ABCD is a parallelogram in which vertices B = (5, 8), C = (4, 7) and D = (2, -4). Find :

(i) the coordinates of vertex A.

(ii) the equation of diagonal BD.

(i) We know that,

Diagonals of parallelogram bisect each other.

Let E be the point of intersection of diagonals.

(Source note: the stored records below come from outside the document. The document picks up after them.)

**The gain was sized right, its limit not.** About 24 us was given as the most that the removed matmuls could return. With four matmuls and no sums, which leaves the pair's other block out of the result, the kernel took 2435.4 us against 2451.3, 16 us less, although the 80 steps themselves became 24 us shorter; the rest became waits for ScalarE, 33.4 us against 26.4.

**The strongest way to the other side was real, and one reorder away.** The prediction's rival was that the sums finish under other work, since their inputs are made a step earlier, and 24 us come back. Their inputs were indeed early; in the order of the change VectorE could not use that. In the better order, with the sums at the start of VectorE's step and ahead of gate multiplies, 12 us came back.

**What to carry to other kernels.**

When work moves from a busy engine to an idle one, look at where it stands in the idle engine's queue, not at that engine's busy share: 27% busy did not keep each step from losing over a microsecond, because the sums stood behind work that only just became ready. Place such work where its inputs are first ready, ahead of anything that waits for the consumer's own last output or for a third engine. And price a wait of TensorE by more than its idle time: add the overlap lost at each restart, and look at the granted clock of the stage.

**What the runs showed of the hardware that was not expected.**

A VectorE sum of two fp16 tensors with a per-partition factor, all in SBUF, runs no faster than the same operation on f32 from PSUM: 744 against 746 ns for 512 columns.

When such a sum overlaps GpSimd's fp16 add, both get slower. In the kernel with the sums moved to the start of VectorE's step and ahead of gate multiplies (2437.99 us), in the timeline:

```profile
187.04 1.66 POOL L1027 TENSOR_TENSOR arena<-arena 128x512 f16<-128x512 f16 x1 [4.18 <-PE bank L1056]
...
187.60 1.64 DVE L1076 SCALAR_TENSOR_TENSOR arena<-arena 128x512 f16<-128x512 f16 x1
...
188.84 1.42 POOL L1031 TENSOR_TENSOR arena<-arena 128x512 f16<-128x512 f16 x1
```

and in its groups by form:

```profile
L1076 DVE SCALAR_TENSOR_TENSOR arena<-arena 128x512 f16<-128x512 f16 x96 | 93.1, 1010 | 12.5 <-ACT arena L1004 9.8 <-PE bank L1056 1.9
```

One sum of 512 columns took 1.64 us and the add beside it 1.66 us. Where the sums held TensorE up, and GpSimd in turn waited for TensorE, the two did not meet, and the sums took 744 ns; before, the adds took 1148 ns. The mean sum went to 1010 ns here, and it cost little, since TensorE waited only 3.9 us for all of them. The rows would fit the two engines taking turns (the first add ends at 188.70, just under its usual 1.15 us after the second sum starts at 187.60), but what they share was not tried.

So, E will be the mid-point of BD as well as of AC.

By mid-point formula,

Mid-point (M) = $\Big(\dfrac{x$1 + x2}{2}, \dfrac{y1 + y2}{2}\Big)

So, mid-point of BD = $\Big(\dfrac{5 + 2}{2}, \dfrac{8 + (-4)}{2}\Big) = \Big(\dfrac{7}{2}, \dfrac{4}{2}\Big) = (3.5, 2)$.

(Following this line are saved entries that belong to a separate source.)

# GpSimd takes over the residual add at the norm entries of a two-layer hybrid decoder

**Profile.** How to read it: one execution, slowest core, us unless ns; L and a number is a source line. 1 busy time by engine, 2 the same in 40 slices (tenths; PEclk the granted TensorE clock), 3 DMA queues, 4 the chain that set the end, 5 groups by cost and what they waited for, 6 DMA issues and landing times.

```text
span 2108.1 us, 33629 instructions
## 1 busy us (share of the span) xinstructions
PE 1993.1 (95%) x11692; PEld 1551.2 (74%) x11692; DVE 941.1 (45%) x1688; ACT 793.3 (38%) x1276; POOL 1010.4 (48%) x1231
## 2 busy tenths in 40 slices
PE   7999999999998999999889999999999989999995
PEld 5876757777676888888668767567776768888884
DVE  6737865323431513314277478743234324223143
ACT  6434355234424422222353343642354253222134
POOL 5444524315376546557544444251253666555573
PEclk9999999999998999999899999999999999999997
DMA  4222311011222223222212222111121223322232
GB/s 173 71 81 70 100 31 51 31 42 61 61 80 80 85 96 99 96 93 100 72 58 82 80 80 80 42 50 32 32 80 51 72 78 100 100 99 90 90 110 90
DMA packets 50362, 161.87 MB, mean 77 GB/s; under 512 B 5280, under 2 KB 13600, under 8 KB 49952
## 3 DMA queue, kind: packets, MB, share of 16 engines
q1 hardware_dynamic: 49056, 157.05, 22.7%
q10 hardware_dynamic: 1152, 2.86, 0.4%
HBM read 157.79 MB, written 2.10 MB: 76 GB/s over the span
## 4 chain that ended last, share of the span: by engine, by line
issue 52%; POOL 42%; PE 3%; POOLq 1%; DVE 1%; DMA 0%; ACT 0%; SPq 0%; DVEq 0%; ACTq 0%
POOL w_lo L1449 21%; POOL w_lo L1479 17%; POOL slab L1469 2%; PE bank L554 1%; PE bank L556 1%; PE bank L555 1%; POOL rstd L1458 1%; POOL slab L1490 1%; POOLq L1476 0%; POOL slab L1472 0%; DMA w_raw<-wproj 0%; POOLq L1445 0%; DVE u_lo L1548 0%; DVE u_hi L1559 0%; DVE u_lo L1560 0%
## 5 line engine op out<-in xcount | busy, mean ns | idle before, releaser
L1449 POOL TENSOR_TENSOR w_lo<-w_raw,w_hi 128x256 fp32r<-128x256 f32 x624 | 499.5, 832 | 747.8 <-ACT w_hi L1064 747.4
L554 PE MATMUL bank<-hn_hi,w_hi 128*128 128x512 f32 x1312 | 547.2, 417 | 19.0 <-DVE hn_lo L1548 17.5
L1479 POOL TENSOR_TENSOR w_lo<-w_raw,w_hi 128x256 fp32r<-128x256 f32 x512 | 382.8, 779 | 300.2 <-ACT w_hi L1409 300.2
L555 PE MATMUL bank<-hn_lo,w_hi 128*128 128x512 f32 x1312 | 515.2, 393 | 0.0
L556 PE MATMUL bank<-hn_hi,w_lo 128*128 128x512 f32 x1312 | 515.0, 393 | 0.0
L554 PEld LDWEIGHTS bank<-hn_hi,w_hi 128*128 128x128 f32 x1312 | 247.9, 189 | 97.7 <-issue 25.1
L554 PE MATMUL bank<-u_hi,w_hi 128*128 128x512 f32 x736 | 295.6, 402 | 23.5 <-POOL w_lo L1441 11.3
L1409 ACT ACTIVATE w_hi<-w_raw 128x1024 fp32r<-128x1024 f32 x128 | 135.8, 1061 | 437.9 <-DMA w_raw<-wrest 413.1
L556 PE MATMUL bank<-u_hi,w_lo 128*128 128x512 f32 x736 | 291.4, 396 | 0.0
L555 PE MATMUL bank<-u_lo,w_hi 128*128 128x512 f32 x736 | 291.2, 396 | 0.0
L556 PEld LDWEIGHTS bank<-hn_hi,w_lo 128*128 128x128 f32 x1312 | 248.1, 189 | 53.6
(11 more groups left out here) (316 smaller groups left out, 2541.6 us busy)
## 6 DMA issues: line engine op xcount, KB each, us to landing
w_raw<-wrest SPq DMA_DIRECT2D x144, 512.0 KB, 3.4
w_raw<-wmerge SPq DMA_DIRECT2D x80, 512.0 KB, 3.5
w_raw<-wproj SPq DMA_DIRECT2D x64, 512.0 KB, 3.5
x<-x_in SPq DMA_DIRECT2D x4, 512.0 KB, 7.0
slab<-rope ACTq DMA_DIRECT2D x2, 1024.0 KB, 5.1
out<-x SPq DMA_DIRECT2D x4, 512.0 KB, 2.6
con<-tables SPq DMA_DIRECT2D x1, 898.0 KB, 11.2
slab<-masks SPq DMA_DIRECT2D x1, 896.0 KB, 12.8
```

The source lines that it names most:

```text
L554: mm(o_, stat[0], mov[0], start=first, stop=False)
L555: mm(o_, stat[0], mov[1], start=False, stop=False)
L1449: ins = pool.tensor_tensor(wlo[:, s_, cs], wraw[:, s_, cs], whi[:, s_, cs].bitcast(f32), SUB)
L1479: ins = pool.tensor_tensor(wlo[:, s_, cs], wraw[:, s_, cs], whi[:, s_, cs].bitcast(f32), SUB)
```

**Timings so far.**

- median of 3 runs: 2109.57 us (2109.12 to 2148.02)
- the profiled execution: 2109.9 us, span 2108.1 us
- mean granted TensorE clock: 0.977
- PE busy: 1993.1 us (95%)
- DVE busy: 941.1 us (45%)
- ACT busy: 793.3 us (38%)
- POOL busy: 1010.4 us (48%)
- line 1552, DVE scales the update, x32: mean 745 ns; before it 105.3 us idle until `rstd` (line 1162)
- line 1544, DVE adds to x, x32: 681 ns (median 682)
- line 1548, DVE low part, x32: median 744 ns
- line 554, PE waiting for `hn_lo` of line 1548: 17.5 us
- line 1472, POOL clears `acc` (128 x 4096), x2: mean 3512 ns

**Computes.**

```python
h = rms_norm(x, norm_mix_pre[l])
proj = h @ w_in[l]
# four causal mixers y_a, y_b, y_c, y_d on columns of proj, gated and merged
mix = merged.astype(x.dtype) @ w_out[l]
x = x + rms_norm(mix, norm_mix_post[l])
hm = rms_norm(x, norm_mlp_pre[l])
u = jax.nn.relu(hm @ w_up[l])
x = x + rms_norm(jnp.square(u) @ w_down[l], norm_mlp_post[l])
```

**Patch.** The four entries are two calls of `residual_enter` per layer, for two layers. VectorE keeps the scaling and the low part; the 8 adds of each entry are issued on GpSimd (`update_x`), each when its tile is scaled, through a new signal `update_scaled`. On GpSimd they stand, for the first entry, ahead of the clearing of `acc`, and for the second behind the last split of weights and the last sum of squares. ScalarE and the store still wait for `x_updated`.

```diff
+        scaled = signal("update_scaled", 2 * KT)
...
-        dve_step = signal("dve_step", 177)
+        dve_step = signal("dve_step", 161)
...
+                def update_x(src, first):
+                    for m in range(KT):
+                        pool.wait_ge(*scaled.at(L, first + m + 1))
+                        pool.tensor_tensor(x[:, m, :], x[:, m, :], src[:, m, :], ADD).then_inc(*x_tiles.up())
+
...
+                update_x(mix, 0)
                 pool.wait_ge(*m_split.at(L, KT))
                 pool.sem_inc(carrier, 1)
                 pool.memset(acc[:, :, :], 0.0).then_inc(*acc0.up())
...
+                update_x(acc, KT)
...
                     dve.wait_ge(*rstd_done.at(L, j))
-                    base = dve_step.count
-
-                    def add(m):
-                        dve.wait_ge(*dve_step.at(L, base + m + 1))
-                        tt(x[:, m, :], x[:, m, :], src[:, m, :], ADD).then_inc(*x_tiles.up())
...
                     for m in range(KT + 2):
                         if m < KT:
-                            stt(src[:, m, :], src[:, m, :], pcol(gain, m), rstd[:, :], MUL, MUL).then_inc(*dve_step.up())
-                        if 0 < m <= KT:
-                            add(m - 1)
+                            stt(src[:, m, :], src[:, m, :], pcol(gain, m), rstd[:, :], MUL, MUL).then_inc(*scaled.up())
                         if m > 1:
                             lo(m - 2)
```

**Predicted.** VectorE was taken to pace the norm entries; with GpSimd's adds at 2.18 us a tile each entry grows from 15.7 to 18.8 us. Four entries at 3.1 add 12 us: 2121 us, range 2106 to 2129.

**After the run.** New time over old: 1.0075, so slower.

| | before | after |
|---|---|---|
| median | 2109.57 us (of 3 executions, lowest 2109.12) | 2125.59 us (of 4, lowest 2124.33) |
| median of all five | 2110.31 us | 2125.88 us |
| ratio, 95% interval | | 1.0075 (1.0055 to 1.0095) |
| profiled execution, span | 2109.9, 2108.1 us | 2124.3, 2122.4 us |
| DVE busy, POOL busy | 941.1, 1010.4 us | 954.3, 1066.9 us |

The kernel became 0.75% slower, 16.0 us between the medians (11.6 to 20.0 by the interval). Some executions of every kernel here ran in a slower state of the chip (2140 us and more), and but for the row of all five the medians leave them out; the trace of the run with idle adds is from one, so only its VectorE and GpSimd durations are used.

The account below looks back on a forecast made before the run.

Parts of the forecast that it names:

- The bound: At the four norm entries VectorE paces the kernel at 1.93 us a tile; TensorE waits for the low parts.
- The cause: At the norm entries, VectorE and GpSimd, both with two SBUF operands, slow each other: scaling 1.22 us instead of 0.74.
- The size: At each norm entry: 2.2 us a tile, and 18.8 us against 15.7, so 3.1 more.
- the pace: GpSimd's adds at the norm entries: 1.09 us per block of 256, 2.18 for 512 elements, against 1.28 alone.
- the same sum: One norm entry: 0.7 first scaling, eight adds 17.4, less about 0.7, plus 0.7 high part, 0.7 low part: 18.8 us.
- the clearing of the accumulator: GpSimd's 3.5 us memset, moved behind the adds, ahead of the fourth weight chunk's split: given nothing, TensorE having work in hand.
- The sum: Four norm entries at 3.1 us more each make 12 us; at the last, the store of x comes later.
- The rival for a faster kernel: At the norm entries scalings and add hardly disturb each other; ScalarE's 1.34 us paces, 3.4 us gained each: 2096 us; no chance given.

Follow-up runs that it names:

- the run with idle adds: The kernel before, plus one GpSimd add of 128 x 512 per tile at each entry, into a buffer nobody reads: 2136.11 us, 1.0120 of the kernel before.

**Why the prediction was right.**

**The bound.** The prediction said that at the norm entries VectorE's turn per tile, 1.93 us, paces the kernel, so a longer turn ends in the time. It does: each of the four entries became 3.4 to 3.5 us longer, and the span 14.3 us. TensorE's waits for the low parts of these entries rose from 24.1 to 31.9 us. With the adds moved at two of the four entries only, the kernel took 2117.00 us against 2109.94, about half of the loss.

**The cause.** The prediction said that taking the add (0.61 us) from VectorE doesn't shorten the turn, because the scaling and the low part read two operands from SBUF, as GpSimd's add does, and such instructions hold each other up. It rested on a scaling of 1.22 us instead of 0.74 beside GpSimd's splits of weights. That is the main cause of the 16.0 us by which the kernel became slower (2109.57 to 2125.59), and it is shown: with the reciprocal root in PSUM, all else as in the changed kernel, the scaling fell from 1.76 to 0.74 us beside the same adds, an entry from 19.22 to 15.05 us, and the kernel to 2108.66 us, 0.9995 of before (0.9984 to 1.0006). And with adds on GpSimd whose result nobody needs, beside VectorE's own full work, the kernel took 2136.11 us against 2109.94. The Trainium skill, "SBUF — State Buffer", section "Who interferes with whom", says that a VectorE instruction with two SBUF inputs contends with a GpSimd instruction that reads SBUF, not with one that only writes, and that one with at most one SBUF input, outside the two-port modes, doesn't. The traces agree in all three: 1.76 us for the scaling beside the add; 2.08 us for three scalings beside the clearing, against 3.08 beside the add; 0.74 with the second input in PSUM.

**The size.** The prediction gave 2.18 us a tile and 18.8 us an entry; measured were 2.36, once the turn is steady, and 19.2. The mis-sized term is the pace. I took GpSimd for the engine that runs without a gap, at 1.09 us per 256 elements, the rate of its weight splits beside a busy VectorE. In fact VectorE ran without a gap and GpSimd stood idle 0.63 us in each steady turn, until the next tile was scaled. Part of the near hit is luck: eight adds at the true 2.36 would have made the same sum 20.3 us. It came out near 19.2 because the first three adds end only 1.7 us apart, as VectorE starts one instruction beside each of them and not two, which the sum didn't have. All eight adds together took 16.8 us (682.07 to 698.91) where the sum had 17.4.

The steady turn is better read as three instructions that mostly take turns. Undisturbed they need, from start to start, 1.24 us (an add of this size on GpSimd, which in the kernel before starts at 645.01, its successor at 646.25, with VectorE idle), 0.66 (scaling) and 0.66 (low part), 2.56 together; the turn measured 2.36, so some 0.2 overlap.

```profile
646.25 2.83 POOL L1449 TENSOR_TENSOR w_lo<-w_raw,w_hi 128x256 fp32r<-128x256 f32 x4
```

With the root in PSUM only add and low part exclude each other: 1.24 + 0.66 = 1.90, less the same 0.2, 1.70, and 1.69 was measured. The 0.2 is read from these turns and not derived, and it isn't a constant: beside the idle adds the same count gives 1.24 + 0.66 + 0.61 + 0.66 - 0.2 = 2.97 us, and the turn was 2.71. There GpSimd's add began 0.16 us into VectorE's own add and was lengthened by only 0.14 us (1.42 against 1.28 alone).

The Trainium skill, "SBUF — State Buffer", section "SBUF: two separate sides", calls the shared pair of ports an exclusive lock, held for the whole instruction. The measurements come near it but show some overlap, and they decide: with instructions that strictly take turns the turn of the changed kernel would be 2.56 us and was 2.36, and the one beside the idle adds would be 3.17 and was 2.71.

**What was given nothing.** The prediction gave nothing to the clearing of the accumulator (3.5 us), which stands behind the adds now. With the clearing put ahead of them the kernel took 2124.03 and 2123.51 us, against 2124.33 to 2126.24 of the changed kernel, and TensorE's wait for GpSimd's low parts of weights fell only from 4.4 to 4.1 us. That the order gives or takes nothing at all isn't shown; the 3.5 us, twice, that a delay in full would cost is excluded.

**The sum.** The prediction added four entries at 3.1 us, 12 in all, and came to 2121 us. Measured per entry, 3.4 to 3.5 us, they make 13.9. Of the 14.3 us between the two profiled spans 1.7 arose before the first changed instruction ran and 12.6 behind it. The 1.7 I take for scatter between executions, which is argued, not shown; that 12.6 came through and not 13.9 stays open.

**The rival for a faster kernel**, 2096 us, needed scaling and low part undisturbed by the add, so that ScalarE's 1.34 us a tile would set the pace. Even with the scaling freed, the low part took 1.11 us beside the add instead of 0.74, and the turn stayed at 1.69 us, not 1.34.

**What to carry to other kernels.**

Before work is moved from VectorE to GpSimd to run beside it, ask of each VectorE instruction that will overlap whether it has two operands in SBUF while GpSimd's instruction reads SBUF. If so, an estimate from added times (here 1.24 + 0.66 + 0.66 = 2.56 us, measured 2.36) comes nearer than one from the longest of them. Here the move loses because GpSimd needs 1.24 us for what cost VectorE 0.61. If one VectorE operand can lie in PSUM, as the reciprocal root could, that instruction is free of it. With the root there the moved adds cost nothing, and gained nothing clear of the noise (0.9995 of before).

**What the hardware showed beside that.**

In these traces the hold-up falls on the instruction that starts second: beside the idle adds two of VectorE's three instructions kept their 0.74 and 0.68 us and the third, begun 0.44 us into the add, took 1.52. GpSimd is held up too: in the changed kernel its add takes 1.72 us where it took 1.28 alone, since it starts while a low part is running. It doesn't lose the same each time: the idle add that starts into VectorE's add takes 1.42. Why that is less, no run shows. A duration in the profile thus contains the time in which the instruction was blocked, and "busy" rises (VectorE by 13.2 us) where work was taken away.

E is mid-point of AC as well. Let coordinates of A be (a, b).

$\therefore (3.5, 2) = \Big(\dfrac{a + 4}{2}, \dfrac{b + 7}{2}\Big) \\[1em] \Rightarrow \dfrac{a + 4}{2} = 3.5 \text{ and } \dfrac{b + 7}{2} = 2 \\[1em] \Rightarrow a + 4 = 7 \text{ and } b + 7 = 4 \\[1em] \Rightarrow a = 7 - 4 = 3 \text{ and } b = 4 - 7 = -3.$

A = (a, b) = (3, -3).

Hence, coordinates of A are (3, -3).

(ii) By two point form,

Equation of a line : y - y₁ = $\dfrac{y$2 - y1}{x2 - x1}(x - x_1)

Substituting values we get :

Equation of BD :

$\Rightarrow y - 8 = \dfrac{-4 - 8}{2 - 5}(x - 5) \\[1em] \Rightarrow y - 8 = \dfrac{-12}{-3}(x - 5) \\[1em] \Rightarrow y - 8 = 4(x - 5) \\[1em] \Rightarrow y - 8 = 4x - 20 \\[1em] \Rightarrow 4x - y - 20 + 8 = 0 \\[1em] \Rightarrow 4x - y - 12 = 0 \\[1em] \Rightarrow y = 4x - 12.$

Hence, equation of BD is y = 4x - 12.